RECORDS FOR THE EXERCISE Block Start

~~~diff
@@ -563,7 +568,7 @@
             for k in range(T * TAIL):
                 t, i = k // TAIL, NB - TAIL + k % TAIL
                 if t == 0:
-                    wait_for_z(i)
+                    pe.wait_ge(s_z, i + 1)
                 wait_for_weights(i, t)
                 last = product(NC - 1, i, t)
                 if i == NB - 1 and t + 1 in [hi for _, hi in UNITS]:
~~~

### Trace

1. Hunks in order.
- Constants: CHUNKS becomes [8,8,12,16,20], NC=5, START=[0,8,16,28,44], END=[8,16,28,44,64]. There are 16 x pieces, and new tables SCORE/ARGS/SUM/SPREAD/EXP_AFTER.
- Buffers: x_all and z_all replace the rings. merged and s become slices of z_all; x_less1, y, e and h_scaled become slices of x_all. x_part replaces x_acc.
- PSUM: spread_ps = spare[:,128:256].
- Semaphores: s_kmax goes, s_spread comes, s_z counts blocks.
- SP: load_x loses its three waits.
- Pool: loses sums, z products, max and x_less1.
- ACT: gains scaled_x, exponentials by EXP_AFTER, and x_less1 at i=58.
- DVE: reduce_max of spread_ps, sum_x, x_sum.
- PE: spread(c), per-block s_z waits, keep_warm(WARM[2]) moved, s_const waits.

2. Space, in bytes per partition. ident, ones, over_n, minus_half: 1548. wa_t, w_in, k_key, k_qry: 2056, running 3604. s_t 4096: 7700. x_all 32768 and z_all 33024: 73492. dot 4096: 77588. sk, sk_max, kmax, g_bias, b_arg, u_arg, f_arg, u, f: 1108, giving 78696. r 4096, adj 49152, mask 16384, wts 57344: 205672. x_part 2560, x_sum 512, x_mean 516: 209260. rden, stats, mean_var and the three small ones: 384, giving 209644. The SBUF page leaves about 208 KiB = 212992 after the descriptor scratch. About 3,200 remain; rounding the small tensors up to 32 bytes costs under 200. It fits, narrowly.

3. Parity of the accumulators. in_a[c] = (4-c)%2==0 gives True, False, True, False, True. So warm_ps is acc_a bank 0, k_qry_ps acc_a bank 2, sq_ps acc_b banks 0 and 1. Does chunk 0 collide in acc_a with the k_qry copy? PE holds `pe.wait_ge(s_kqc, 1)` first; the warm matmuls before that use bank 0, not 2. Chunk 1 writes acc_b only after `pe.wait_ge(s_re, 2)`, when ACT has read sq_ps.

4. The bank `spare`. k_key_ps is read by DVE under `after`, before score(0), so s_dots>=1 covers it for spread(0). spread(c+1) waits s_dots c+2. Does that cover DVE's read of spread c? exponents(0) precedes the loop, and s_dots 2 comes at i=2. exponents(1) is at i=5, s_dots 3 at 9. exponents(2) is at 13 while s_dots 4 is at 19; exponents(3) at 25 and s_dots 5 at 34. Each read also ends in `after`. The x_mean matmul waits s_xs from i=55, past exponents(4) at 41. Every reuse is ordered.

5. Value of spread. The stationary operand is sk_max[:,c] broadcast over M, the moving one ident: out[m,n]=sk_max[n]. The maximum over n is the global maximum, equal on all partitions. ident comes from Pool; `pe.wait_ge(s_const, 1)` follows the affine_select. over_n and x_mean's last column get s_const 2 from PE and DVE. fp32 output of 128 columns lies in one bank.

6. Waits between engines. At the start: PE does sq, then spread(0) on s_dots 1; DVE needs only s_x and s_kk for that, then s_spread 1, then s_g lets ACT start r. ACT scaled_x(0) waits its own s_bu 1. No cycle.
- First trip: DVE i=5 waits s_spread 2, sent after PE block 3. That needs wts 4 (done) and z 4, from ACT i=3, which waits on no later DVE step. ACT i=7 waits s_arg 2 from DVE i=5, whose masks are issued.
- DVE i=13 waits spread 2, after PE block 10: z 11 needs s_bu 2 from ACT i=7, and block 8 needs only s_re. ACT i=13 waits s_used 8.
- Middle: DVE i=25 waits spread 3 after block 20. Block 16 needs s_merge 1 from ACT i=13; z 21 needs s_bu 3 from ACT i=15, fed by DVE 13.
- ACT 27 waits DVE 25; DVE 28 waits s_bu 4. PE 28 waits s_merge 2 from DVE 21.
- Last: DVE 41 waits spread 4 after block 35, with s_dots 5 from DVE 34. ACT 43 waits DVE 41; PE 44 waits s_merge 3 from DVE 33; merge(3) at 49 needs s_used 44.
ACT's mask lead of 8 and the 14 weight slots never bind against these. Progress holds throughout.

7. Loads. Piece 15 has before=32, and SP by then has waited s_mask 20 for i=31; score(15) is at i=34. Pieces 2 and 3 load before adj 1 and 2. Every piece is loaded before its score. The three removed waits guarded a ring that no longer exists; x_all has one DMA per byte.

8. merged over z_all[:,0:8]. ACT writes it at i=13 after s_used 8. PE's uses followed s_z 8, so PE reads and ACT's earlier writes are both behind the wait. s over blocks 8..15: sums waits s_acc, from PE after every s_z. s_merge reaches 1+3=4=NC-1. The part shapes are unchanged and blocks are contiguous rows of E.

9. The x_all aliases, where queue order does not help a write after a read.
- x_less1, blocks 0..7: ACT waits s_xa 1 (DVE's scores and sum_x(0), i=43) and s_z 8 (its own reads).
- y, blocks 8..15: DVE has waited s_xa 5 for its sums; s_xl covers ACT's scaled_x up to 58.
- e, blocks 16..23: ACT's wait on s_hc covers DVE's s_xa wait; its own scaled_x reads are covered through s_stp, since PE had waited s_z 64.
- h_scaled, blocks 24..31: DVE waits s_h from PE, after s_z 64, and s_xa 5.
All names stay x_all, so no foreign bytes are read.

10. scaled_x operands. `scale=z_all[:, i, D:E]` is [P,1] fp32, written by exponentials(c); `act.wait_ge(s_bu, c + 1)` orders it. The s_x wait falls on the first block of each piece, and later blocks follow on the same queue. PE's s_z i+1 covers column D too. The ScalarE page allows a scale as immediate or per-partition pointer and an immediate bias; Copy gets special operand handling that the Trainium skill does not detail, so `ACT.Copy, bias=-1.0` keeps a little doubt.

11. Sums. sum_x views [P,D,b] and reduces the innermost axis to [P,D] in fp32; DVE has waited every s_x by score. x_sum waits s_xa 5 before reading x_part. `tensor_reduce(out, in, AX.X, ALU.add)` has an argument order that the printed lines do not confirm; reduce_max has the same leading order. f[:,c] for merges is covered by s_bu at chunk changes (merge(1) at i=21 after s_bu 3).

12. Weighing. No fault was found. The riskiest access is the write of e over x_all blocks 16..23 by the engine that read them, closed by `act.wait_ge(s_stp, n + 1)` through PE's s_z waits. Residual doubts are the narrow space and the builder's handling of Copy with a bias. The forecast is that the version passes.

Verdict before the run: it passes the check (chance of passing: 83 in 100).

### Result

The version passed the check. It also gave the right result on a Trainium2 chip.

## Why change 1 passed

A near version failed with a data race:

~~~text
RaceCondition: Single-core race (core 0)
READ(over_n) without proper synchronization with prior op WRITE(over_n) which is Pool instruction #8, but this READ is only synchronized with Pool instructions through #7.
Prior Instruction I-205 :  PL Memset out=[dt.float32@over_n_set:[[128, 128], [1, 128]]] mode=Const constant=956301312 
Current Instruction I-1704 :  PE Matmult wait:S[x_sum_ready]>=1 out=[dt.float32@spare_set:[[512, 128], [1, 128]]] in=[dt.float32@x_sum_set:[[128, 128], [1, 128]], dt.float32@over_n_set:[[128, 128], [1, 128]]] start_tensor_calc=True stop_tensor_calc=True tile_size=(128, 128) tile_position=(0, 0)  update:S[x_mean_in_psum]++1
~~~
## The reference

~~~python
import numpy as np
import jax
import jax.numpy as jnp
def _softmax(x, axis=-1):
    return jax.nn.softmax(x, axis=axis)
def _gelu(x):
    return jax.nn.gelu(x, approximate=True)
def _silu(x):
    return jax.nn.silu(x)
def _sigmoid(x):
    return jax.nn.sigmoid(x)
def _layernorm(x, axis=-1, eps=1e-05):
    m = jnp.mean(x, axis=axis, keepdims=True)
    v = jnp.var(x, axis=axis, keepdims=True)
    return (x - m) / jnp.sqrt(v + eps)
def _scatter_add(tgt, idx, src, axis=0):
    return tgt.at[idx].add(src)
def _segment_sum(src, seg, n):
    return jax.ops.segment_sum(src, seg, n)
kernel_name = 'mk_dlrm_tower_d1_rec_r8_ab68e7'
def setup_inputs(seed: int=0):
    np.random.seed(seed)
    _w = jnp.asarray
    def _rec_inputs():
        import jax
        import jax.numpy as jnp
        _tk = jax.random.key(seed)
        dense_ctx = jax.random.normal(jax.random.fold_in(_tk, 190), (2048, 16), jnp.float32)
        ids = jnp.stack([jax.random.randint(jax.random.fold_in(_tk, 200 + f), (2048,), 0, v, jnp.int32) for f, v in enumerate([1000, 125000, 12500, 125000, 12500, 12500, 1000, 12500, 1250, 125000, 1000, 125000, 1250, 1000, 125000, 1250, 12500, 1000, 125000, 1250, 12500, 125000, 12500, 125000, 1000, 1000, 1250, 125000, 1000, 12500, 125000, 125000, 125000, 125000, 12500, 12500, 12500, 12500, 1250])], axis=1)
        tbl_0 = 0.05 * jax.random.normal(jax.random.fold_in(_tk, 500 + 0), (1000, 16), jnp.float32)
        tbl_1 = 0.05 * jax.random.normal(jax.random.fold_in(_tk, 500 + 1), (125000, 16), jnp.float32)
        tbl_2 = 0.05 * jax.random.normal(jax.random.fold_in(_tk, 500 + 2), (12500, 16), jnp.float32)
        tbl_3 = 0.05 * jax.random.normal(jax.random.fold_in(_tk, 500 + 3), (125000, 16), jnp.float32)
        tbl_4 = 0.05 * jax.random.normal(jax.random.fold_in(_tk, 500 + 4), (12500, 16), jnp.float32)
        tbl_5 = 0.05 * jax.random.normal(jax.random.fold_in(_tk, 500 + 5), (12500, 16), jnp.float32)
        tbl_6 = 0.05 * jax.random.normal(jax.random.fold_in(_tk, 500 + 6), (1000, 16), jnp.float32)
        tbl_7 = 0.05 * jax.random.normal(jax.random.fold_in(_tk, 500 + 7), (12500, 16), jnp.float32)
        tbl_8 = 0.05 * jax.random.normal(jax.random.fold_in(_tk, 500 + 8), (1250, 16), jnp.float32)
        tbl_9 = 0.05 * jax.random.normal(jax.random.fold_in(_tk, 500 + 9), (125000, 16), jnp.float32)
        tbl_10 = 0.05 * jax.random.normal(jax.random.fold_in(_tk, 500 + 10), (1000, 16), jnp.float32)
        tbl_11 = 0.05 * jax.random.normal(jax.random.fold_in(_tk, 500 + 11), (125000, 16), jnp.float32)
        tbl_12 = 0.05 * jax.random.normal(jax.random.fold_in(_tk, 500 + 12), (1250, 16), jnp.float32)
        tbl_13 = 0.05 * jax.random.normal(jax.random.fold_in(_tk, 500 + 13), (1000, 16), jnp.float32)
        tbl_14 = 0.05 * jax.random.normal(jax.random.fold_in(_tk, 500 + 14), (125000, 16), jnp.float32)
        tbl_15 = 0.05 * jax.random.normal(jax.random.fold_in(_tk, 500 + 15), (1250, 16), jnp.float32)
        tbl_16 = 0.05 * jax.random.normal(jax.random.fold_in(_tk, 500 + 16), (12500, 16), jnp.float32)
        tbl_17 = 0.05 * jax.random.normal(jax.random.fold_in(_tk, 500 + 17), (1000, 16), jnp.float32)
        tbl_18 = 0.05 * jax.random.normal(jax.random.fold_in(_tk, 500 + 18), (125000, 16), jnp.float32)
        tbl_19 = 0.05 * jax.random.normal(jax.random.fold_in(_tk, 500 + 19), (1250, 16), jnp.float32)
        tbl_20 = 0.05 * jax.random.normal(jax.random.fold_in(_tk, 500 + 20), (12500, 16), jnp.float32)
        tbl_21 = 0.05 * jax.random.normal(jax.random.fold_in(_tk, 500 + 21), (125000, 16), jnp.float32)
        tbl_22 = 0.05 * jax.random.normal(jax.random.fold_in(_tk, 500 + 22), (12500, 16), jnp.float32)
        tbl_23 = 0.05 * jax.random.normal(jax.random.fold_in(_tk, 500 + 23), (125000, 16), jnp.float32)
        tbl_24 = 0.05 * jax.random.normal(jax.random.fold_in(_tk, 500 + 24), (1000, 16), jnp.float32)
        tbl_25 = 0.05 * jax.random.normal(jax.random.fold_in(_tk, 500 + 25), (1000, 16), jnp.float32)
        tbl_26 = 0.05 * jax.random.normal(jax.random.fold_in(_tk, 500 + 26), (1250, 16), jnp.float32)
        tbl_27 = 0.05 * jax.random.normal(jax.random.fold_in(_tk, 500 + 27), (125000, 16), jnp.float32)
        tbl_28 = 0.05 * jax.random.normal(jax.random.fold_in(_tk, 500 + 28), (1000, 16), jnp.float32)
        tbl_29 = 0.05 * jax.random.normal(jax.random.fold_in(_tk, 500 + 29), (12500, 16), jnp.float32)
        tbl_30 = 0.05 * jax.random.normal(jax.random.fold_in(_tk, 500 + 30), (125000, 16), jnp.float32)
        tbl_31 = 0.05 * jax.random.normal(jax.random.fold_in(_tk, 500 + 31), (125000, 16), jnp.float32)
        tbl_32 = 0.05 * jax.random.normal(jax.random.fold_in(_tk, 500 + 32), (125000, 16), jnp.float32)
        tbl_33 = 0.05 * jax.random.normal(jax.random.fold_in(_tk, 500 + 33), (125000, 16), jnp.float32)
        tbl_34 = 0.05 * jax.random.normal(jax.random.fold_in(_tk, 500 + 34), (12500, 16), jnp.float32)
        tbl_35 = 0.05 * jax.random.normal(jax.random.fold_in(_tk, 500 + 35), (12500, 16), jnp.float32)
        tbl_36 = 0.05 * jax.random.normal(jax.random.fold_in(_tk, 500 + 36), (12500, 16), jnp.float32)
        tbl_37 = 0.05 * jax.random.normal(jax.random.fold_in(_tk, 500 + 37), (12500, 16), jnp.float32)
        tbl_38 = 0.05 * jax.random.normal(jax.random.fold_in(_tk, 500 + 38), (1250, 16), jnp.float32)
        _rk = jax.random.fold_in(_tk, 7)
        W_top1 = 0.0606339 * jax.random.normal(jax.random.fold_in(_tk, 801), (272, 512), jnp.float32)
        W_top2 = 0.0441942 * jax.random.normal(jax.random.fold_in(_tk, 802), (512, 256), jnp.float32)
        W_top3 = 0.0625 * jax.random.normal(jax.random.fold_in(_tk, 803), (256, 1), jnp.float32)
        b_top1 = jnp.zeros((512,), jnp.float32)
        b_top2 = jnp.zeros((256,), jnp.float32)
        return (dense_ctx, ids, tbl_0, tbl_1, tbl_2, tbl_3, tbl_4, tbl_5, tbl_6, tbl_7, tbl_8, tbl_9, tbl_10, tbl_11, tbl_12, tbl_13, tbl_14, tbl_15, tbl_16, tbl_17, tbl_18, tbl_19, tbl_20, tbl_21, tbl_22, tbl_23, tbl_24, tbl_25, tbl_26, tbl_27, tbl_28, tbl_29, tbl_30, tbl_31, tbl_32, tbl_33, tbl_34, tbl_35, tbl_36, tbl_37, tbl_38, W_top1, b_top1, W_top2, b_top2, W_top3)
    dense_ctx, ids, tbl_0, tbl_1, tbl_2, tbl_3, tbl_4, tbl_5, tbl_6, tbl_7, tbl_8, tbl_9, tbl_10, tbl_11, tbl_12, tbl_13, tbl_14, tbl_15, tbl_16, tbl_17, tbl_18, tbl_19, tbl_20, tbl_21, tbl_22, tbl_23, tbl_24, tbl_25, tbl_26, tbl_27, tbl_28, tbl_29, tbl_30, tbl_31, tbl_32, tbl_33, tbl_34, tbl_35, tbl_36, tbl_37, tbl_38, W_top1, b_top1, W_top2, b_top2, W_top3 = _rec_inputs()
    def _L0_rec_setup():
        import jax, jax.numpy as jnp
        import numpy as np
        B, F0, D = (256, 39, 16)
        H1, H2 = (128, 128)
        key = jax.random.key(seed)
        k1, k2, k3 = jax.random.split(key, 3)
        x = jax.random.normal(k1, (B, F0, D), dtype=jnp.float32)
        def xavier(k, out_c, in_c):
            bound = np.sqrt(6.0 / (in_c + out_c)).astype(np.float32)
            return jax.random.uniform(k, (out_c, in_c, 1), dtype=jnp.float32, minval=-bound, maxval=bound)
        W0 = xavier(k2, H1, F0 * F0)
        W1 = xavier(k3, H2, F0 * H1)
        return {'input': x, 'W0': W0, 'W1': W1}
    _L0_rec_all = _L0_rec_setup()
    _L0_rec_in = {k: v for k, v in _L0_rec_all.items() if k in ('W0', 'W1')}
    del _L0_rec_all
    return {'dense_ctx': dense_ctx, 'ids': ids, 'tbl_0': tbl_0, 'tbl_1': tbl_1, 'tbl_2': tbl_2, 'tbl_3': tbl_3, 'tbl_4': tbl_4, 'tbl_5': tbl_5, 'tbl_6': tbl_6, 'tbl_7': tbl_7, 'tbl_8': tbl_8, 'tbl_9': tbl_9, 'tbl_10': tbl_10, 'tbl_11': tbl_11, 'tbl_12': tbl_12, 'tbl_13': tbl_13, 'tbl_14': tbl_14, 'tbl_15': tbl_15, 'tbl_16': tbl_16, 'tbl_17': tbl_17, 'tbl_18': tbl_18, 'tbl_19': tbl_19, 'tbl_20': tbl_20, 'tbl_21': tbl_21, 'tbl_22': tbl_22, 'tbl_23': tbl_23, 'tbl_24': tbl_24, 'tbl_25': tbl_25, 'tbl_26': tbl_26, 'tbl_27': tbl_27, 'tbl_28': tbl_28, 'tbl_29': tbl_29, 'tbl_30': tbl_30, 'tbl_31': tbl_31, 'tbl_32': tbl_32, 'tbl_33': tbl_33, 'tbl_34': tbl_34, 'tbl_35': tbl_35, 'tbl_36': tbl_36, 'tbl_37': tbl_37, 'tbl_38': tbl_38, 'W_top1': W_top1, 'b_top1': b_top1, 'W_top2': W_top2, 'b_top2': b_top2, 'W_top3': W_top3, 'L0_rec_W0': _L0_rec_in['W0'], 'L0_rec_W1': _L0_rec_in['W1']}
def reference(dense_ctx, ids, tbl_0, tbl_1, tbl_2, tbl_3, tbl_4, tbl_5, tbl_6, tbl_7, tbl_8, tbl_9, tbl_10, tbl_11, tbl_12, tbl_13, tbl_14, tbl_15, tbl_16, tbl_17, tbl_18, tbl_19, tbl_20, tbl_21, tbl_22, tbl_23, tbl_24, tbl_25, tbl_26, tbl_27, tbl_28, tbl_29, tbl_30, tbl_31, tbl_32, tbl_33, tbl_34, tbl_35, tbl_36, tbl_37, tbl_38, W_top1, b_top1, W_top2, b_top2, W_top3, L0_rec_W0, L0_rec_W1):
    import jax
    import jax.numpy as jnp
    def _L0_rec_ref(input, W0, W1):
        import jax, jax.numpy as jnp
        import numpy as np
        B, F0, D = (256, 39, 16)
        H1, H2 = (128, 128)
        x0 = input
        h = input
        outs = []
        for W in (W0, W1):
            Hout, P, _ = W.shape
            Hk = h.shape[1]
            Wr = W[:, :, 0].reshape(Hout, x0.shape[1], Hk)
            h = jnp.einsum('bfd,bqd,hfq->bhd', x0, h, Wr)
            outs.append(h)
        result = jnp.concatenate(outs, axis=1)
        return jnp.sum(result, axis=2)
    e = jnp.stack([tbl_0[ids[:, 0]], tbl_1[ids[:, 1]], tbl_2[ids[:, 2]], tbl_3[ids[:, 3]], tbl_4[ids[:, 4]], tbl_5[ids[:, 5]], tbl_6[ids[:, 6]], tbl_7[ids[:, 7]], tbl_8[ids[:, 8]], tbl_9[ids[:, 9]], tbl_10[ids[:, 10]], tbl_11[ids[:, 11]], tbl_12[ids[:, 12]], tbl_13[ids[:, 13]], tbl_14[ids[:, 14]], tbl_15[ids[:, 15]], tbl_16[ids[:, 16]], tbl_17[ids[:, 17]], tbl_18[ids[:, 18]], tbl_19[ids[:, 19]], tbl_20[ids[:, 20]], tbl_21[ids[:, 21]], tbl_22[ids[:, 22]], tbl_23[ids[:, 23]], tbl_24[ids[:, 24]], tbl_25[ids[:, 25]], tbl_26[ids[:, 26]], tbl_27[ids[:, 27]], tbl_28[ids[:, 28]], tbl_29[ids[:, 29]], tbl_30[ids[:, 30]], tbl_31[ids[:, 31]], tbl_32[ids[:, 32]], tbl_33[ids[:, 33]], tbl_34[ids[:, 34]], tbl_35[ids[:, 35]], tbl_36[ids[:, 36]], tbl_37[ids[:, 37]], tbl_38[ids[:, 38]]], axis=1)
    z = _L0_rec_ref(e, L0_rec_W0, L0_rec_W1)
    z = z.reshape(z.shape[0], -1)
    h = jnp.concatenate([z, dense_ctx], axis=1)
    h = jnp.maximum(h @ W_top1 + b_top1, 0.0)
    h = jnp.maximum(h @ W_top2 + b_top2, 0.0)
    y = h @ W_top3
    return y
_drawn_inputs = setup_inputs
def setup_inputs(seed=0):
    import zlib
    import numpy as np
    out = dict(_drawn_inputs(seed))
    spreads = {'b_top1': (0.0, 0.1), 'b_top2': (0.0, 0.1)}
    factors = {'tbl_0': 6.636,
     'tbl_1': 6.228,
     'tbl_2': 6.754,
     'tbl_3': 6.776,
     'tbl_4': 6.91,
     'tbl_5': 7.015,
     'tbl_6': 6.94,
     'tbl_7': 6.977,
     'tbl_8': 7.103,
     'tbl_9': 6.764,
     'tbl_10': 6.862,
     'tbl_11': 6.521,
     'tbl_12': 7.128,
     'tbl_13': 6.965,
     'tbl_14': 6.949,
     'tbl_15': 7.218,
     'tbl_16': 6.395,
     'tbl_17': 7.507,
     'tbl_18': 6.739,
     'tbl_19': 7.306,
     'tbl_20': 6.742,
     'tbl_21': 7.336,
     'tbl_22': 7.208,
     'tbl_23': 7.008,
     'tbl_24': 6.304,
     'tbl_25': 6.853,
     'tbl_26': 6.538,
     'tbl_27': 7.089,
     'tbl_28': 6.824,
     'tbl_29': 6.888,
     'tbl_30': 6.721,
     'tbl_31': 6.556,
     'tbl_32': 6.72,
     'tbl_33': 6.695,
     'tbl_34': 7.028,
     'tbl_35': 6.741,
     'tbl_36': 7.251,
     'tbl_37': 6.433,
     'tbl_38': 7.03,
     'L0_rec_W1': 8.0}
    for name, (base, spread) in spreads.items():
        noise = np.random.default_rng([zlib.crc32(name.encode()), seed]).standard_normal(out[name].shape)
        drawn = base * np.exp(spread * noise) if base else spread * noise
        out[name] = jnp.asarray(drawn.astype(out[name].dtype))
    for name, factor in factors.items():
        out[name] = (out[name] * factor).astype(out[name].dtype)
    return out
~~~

RECORDS FOR THE EXERCISE Block End

§ PROBLEM DESCRIPTION:
From the records above, repeat exactly the lines from the one with "4. The bank" through the one with "6. Waits between", both included.

§ ANSWER BOX:
4. The bank `spare`. k_key_ps is read by DVE under `after`, before score(0), so s_dots>=1 covers it for spread(0). spread(c+1) waits s_dots c+2. Does that cover DVE's read of spread c? exponents(0) precedes the loop, and s_dots 2 comes at i=2. exponents(1) is at i=5, s_dots 3 at 9. exponents(2) is at 13 while s_dots 4 is at 19; exponents(3) at 25 and s_dots 5 at 34. Each read also ends in `after`. The x_mean matmul waits s_xs from i=55, past exponents(4) at 41. Every reuse is ordered.

5. Value of spread. The stationary operand is sk_max[:,c] broadcast over M, the moving one ident: out[m,n]=sk_max[n]. The maximum over n is the global maximum, equal on all partitions. ident comes from Pool; `pe.wait_ge(s_const, 1)` follows the affine_select. over_n and x_mean's last column get s_const 2 from PE and DVE. fp32 output of 128 columns lies in one bank.

6. Waits between engines. At the start: PE does sq, then spread(0) on s_dots 1; DVE needs only s_x and s_kk for that, then s_spread 1, then s_g lets ACT start r. ACT scaled_x(0) waits its own s_bu 1. No cycle.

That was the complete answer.